Несколько пленных офицеров, чтобы лучше видеть, влезли на стену обгорелого дома, подле которого стоял Пьер.
– Народу то! Эка народу!.. И на пушках то навалили! Смотри: меха… – говорили они. – Вишь, стервецы, награбили… Вон у того то сзади, на телеге… Ведь это – с иконы, ей богу!.. Это немцы, должно быть. И наш мужик, ей богу!.. Ах, подлецы!.. Вишь, навьючился то, насилу идет! Вот те на, дрожки – и те захватили!.. Вишь, уселся на сундуках то. Батюшки!.. Подрались!..
– Так его по морде то, по морде! Этак до вечера не дождешься. Гляди, глядите… а это, верно, самого Наполеона. Видишь, лошади то какие! в вензелях с короной. Это дом складной. Уронил мешок, не видит. Опять подрались… Женщина с ребеночком, и недурна. Да, как же, так тебя и пропустят… Смотри, и конца нет. Девки русские, ей богу, девки! В колясках ведь как покойно уселись!
Опять волна общего любопытства, как и около церкви в Хамовниках, надвинула всех пленных к дороге, и Пьер благодаря своему росту через головы других увидал то, что так привлекло любопытство пленных. В трех колясках, замешавшихся между зарядными ящиками, ехали, тесно сидя друг на друге, разряженные, в ярких цветах, нарумяненные, что то кричащие пискливыми голосами женщины.
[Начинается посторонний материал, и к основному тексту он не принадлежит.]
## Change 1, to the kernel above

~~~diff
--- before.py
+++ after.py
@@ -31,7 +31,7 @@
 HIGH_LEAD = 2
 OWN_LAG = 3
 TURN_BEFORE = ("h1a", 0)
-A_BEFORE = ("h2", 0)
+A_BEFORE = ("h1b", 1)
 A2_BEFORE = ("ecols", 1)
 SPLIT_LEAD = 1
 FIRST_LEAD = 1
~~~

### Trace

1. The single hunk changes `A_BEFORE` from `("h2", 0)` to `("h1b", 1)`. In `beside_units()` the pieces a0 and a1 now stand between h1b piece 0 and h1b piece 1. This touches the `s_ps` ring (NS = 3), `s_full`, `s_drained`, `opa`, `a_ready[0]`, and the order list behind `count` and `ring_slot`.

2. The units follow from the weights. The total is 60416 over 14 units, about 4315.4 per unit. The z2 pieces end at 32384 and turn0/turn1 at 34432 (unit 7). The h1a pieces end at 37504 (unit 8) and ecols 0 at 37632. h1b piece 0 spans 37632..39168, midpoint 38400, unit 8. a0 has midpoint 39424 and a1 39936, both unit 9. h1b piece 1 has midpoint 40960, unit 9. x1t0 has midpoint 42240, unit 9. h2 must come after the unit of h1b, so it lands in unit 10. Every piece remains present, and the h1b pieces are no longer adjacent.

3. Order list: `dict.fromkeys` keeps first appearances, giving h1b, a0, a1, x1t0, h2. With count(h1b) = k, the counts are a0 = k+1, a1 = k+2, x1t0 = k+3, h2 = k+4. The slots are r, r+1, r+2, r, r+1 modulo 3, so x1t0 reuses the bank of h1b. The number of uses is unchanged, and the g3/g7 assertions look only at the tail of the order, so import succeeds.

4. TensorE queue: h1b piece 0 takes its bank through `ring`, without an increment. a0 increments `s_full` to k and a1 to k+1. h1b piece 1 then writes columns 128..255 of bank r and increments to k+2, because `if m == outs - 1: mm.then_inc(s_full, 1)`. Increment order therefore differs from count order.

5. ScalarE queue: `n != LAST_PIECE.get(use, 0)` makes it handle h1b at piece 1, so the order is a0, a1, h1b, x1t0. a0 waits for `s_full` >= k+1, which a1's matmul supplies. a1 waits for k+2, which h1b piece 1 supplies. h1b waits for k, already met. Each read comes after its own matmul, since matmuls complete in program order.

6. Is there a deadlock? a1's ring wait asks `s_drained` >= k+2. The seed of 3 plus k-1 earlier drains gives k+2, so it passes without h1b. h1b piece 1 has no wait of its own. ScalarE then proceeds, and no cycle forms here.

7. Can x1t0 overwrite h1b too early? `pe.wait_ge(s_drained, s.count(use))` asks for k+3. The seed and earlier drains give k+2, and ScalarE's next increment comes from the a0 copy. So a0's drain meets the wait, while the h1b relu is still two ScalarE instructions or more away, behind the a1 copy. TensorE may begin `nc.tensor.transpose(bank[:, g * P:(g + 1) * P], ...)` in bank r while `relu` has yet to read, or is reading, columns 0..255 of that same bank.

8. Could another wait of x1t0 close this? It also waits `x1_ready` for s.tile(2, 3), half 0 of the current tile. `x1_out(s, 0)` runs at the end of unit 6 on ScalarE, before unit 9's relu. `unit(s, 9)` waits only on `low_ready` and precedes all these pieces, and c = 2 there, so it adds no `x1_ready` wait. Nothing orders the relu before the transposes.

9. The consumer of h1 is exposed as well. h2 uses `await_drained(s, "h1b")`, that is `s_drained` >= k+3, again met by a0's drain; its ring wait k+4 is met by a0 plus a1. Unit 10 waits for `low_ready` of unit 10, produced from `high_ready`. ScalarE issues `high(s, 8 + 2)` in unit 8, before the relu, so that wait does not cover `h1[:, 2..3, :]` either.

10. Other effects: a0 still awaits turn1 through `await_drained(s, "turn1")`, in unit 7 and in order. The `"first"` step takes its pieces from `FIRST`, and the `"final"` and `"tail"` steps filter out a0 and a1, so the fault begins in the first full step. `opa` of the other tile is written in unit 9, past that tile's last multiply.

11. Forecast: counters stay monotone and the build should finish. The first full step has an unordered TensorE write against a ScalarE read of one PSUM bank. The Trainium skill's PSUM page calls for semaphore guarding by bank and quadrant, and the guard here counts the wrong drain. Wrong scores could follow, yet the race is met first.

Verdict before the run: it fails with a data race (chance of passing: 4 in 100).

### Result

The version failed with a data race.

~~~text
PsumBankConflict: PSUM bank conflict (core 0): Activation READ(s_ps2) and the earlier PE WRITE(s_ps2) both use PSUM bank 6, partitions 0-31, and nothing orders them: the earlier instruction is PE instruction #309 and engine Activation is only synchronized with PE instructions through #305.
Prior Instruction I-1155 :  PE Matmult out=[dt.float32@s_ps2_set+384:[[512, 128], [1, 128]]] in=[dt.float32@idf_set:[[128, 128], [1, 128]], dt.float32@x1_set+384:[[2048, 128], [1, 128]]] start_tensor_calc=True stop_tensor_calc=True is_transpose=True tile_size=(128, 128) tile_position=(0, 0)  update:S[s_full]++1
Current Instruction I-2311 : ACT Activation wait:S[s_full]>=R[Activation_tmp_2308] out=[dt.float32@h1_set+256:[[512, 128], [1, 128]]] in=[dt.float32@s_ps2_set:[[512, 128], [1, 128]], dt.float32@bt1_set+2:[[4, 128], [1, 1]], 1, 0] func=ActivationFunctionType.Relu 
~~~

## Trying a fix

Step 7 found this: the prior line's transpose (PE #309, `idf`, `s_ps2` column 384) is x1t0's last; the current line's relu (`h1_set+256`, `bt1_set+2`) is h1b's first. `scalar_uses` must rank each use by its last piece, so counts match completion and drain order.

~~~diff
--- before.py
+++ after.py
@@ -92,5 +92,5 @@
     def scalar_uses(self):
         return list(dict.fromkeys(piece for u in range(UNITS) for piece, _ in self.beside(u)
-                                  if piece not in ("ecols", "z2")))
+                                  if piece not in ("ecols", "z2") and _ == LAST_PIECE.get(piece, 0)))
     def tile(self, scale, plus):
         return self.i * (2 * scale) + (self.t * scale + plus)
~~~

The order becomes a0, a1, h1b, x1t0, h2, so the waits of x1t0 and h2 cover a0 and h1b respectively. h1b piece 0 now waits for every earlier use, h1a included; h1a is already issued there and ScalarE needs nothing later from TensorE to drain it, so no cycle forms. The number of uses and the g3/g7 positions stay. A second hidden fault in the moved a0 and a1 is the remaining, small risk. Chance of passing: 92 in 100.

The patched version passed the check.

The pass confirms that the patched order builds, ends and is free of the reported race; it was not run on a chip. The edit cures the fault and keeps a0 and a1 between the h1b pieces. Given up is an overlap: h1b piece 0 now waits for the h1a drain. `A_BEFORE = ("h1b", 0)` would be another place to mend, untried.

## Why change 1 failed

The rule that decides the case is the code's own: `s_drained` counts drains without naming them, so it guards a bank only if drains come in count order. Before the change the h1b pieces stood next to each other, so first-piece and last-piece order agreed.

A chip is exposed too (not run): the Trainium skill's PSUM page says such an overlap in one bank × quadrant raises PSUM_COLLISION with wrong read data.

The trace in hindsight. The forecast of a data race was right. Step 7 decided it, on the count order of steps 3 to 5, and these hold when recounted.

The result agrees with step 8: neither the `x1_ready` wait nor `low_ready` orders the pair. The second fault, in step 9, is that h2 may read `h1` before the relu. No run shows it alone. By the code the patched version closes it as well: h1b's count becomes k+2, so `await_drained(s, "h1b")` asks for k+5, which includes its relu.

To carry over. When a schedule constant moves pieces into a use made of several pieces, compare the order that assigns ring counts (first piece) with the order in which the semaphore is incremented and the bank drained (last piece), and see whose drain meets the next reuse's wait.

С той минуты как Пьер сознал появление таинственной силы, ничто не казалось ему странно или страшно: ни труп, вымазанный для забавы сажей, ни эти женщины, спешившие куда то, ни пожарища Москвы. Все, что видел теперь Пьер, не производило на него почти никакого впечатления – как будто душа его, готовясь к трудной борьбе, отказывалась принимать впечатления, которые могли ослабить ее.